» **Work required**
The records below hold a stretch from the line with "- The granted" through the line with "- A profile's"; return exactly those lines, ends included, and nothing more.

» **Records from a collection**
****

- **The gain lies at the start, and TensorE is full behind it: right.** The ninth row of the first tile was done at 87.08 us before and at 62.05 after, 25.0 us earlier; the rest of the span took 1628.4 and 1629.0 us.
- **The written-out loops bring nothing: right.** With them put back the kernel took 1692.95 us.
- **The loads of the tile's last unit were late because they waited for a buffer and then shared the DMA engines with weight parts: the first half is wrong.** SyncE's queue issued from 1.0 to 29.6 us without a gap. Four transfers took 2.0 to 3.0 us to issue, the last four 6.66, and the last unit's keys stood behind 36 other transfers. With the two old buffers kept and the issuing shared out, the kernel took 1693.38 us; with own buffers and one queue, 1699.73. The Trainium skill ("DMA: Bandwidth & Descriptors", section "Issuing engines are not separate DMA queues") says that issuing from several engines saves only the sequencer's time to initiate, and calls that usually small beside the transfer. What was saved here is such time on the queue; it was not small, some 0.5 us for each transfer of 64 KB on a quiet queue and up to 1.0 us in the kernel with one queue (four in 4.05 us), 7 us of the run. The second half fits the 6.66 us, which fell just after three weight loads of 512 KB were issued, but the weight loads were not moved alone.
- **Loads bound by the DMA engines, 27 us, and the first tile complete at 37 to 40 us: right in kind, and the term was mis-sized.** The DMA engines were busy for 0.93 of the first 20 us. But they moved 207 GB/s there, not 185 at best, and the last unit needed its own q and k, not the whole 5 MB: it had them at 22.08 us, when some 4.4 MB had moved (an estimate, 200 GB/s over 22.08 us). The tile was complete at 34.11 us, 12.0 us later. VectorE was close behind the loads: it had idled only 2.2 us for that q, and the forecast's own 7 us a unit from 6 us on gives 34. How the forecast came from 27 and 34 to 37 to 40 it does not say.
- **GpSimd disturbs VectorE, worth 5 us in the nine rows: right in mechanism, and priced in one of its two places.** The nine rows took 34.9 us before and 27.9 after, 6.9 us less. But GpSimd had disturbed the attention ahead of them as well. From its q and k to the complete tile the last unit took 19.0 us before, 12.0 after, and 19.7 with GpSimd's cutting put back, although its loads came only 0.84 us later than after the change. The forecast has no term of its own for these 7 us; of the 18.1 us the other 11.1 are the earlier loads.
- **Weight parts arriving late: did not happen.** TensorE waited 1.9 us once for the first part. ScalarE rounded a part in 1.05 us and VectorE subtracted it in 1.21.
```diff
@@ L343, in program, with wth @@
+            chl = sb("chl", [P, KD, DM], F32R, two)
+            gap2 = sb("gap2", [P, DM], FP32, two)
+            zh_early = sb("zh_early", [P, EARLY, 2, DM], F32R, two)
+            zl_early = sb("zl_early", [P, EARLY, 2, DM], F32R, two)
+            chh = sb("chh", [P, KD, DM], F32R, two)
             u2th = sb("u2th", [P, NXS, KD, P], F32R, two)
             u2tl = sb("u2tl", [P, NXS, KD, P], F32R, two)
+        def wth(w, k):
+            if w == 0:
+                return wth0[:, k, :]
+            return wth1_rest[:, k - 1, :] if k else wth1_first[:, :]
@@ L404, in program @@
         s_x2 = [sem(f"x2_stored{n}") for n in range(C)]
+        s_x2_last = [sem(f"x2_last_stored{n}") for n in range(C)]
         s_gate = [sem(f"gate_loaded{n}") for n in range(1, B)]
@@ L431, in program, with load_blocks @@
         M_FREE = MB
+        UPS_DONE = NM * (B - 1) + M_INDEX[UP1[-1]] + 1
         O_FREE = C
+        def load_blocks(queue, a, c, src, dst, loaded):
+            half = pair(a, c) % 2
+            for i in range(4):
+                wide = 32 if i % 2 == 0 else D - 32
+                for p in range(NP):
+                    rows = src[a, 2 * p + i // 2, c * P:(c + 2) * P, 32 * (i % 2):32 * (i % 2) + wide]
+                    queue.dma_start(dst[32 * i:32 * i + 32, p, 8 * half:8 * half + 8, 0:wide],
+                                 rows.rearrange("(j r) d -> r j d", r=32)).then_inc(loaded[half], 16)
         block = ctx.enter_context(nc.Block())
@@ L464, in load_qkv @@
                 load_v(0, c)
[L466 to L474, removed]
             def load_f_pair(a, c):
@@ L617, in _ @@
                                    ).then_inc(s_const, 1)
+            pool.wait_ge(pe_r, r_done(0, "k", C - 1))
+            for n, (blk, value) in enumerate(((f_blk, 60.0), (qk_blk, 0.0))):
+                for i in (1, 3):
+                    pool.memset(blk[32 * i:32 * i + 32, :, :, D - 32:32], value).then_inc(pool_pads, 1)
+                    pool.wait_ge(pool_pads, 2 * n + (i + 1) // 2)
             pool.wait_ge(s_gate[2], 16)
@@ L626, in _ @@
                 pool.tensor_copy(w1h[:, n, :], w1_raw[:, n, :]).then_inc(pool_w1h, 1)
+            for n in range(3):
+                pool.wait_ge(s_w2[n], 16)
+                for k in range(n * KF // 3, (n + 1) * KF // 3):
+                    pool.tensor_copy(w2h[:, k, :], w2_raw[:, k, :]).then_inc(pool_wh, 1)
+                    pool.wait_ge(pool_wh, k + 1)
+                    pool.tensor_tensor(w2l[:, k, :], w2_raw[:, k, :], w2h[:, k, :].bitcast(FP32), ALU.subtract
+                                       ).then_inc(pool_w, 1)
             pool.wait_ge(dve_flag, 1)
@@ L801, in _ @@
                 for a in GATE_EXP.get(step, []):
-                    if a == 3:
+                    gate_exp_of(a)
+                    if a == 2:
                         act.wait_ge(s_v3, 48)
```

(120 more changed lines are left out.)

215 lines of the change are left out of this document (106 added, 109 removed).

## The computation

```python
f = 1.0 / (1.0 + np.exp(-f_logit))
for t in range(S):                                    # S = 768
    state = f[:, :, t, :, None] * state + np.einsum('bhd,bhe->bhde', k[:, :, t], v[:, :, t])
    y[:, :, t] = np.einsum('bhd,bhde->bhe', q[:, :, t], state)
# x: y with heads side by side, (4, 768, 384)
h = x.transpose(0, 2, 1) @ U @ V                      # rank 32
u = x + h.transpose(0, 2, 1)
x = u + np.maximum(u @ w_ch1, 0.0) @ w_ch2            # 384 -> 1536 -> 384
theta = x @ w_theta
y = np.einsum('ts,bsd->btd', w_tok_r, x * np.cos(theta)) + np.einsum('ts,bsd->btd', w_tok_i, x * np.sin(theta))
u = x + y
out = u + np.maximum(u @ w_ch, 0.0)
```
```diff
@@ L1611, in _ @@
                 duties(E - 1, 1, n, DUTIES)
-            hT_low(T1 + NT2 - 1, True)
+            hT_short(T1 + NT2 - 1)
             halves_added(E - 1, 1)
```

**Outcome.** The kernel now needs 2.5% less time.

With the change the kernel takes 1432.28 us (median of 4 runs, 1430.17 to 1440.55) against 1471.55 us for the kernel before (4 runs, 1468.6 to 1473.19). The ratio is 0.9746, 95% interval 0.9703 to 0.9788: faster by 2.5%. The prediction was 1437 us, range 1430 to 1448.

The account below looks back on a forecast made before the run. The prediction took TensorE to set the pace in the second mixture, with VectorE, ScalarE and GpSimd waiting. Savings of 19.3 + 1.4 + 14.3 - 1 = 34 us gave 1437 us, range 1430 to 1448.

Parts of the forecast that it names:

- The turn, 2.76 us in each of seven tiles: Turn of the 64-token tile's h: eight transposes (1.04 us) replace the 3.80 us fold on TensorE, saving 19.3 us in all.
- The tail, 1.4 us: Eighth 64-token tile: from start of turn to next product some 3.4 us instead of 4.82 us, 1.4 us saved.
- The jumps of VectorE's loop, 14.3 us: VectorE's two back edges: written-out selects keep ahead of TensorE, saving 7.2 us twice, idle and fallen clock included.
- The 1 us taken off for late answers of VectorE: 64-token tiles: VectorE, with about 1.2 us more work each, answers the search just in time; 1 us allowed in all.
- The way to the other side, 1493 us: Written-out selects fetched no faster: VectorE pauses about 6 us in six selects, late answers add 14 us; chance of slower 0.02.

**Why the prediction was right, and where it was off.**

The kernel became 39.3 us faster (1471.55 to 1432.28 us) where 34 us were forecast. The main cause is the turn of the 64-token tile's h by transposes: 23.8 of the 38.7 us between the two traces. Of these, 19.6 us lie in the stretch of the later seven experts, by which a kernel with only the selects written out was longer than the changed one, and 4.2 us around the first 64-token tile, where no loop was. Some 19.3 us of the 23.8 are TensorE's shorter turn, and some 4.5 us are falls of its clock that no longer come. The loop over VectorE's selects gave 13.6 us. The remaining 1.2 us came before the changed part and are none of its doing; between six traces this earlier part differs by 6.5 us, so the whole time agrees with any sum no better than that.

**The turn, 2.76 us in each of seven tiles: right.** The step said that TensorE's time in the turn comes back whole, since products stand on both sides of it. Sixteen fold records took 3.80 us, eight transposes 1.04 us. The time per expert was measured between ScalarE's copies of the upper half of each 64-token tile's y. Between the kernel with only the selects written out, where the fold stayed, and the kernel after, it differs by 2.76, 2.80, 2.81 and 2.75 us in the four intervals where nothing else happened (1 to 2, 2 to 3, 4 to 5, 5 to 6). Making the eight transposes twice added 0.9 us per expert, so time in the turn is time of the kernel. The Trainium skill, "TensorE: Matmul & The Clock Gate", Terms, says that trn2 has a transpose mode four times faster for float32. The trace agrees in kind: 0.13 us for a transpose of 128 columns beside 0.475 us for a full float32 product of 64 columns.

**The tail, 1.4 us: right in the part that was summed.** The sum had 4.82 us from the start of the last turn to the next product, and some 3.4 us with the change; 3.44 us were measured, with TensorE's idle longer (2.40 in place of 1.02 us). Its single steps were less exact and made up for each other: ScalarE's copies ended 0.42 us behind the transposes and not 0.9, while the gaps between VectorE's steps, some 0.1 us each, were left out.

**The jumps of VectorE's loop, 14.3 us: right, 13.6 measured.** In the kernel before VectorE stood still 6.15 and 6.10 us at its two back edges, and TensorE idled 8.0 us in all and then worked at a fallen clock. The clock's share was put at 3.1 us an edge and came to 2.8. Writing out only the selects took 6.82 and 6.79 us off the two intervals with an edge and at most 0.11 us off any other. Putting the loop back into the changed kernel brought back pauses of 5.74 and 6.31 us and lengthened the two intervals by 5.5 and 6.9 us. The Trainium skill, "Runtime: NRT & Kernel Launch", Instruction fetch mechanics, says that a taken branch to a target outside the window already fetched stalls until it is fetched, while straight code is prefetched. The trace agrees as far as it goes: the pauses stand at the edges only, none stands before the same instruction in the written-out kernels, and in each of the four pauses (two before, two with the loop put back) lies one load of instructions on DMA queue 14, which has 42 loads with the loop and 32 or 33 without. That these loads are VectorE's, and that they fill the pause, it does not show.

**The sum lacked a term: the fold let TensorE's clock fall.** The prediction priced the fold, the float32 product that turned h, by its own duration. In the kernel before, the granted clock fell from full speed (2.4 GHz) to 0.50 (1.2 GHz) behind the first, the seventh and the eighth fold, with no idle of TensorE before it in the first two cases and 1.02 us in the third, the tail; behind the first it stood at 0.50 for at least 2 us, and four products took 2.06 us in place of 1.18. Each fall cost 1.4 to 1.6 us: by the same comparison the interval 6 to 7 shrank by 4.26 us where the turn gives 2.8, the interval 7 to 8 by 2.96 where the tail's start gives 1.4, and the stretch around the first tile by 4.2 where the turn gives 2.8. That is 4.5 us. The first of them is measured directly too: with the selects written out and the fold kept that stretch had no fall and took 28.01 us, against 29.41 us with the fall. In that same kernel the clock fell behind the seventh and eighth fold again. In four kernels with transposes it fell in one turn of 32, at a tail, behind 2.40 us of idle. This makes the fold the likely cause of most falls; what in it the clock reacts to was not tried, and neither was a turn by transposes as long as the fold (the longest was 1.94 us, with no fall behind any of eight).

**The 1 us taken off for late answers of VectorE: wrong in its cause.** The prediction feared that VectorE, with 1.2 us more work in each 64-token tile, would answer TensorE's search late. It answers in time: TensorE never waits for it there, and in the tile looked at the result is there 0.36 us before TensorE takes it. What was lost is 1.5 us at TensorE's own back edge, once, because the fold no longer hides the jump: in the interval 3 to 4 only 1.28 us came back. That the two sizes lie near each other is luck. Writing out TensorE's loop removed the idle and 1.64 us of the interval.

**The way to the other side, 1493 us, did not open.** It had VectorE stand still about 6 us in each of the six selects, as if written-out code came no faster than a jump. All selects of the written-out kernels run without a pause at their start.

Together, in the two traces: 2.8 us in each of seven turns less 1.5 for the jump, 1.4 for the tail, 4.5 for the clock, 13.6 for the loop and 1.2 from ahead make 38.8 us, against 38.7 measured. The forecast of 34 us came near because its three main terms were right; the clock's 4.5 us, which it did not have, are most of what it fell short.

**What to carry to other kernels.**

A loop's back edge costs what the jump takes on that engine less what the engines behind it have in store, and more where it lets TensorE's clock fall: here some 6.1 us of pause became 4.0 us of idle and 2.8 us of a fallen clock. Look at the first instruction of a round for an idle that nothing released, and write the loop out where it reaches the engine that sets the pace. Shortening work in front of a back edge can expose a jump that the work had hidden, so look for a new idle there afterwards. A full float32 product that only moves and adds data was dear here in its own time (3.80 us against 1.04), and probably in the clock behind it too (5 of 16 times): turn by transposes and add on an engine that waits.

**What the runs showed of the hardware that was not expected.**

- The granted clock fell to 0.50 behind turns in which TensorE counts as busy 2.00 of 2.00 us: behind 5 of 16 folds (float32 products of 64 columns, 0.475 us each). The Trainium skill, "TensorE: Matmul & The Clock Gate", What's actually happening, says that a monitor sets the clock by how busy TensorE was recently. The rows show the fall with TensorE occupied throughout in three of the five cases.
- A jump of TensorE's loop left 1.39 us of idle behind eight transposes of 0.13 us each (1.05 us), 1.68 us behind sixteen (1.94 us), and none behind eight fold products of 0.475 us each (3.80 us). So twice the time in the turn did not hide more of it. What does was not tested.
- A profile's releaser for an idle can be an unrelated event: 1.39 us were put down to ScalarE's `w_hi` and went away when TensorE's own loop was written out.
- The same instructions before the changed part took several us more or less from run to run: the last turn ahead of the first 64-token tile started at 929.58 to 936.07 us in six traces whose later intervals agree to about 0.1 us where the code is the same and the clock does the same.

****

» **Written reply**
- The granted clock fell to 0.50 behind turns in which TensorE counts as busy 2.00 of 2.00 us: behind 5 of 16 folds (float32 products of 64 columns, 0.475 us each). The Trainium skill, "TensorE: Matmul & The Clock Gate", What's actually happening, says that a monitor sets the clock by how busy TensorE was recently. The rows show the fall with TensorE occupied throughout in three of the five cases.
- A jump of TensorE's loop left 1.39 us of idle behind eight transposes of 0.13 us each (1.05 us), 1.68 us behind sixteen (1.94 us), and none behind eight fold products of 0.475 us each (3.80 us). So twice the time in the turn did not hide more of it. What does was not tested.
- A profile's releaser for an idle can be an unrelated event: 1.39 us were put down to ScalarE's `w_hi` and went away when TensorE's own loop was written out.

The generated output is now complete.